La réponse finale est parfois également un peu « floue »: on hésite entre deux portes d’entrée par exemple, sans réellement savoir laquelle est la bonne, et sans forcément comprendre, même avec la réponse, pourquoi c’était l’une plutôt que l’autre. Là aussi, on essaiera alors la seconde proposition, et on aura la bonne réponse, nouvelle petite frustration, car même avec la réponse, il est arrivé qu’on ne comprenne pas pourquoi il fallait choisir une option plutôt qu’une autre.

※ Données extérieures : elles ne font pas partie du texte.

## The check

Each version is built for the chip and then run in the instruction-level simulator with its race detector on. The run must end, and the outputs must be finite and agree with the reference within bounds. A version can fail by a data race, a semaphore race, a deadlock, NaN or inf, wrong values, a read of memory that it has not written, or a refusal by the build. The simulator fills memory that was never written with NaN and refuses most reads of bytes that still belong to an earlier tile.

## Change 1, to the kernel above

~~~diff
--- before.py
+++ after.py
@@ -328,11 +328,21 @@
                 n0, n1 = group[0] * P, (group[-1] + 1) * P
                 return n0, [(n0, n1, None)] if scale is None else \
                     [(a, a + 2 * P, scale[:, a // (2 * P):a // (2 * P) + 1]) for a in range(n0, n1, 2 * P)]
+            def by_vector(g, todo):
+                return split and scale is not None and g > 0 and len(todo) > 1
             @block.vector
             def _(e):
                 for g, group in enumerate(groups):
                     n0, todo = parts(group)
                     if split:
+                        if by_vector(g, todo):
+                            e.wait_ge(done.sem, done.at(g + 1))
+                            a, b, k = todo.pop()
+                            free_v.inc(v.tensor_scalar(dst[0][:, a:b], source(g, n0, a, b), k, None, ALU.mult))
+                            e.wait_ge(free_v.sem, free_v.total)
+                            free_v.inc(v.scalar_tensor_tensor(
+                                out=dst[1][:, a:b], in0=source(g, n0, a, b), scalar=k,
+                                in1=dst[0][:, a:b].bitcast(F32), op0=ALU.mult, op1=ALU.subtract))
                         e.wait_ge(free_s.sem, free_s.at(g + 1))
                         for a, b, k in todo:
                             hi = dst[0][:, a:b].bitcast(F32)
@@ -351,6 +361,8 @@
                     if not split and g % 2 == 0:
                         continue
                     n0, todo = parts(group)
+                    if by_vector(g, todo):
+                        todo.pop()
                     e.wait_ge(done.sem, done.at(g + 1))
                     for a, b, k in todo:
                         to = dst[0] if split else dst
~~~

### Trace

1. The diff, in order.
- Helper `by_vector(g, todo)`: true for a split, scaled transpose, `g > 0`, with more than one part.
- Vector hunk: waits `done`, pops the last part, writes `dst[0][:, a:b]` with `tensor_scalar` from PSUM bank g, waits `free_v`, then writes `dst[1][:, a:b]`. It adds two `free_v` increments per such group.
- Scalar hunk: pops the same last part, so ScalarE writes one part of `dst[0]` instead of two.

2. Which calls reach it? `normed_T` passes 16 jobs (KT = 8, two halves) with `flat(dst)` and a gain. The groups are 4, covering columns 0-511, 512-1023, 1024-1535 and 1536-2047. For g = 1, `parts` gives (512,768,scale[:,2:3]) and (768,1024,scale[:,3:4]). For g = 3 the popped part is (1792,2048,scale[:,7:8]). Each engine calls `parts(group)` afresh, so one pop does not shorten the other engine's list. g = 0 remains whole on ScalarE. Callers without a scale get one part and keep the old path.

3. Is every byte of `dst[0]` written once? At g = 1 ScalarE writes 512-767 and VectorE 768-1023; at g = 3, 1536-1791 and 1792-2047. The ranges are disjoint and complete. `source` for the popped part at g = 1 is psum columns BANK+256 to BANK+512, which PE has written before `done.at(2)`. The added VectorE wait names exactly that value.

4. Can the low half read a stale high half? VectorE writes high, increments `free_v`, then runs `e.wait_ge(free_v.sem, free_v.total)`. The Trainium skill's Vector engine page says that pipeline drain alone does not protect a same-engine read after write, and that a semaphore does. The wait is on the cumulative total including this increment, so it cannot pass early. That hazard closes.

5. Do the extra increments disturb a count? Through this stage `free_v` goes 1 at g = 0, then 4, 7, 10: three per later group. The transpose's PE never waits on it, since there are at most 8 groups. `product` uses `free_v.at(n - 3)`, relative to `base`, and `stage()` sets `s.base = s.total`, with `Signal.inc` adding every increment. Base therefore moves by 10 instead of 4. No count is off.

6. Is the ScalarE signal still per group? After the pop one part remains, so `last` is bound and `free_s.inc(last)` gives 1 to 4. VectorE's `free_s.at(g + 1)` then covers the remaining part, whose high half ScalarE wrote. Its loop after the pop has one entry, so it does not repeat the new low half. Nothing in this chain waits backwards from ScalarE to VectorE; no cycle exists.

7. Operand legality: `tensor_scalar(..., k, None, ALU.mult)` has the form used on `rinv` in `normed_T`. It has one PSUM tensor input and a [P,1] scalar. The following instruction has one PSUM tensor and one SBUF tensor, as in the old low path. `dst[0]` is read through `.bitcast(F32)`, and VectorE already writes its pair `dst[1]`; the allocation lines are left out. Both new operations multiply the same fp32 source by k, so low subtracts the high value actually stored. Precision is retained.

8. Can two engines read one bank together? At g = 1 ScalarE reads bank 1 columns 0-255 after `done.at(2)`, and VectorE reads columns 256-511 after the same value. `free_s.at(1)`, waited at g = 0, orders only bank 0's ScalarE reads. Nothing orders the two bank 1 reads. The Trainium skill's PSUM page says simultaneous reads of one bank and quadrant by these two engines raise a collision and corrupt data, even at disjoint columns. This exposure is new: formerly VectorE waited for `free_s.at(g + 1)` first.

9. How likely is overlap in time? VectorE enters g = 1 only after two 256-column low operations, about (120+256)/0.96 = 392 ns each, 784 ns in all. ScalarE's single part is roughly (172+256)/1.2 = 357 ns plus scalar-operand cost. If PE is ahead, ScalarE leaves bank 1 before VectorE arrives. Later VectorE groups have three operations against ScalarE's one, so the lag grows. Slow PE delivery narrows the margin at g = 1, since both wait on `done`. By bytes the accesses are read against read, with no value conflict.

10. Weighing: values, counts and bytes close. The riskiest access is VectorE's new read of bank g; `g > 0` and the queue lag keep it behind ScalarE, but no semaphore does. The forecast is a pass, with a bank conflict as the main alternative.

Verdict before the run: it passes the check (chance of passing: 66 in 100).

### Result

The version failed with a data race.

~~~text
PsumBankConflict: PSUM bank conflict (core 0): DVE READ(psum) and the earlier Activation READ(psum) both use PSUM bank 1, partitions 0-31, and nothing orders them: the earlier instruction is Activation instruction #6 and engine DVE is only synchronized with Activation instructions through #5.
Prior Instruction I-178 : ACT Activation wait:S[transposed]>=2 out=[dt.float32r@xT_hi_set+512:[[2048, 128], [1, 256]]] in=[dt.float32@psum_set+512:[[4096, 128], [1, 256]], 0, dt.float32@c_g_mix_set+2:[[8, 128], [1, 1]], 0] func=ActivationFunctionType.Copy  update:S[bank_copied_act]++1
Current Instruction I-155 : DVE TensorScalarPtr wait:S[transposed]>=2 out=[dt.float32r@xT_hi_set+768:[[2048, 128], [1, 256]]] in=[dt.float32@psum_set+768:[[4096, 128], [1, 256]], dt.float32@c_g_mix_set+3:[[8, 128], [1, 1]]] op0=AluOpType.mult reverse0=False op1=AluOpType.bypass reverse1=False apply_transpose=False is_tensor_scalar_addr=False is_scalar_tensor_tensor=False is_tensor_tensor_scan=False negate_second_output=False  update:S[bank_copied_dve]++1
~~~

Il est à noter que c’est surtout arrivé sur nos premiers scénarios et plus du tout par la suite : peut être qu’on a pris de l’expérience.

 

 

Enfin, j’aime beaucoup le travail fait sur les illustrations qui donnent une ambiance très film noir. Pourtant, à l’exception du scénario un peu dur mentionné plus haut, les histoires restent « sages » et les noms des rues très pop culture, et cela adoucit beaucoup le ton général. L’idée est de rendre le jeu le plus accessible possible, ce qui se justifie au niveau de sa mécanique. Pourtant, je crois que j’aurais aimé que le jeu aille un peu plus loin dans son côté mature, et n’hésite pas à être plus sombre, plus violent peut être dans les situations qu’il met en scène. Un jeu n’est jamais autant abouti que quand il réussi à faire passer des sentiments, et l’audio est un excellent vecteur pour cela. j’aurais peut être aimé en avoir plus. Peut être dans les derniers scénarios ou dans la saison 2 ? 

Car une saison 2, c’est tout ce que l’on souhaite à ce jeu. Pour moi il a tenu pour le moment toute ses promesses, il a clairement un côté addictif, et j’attends la fin de cette saison avec impatience. J’avais annoncé il y a quelques mois qu’on avait ici le futur As d’or, et je maintiens. Le jeu est accessible à tous, très bien édité, original. La difficulté est au poil : ni trop facile, ni trop difficile, le jeu vous challenge mais vous récompense aussi. J’attends bien sur de découvrir ce climax (que j’espère) pour un avis définitif, mais pour l’instant, je suis séduit.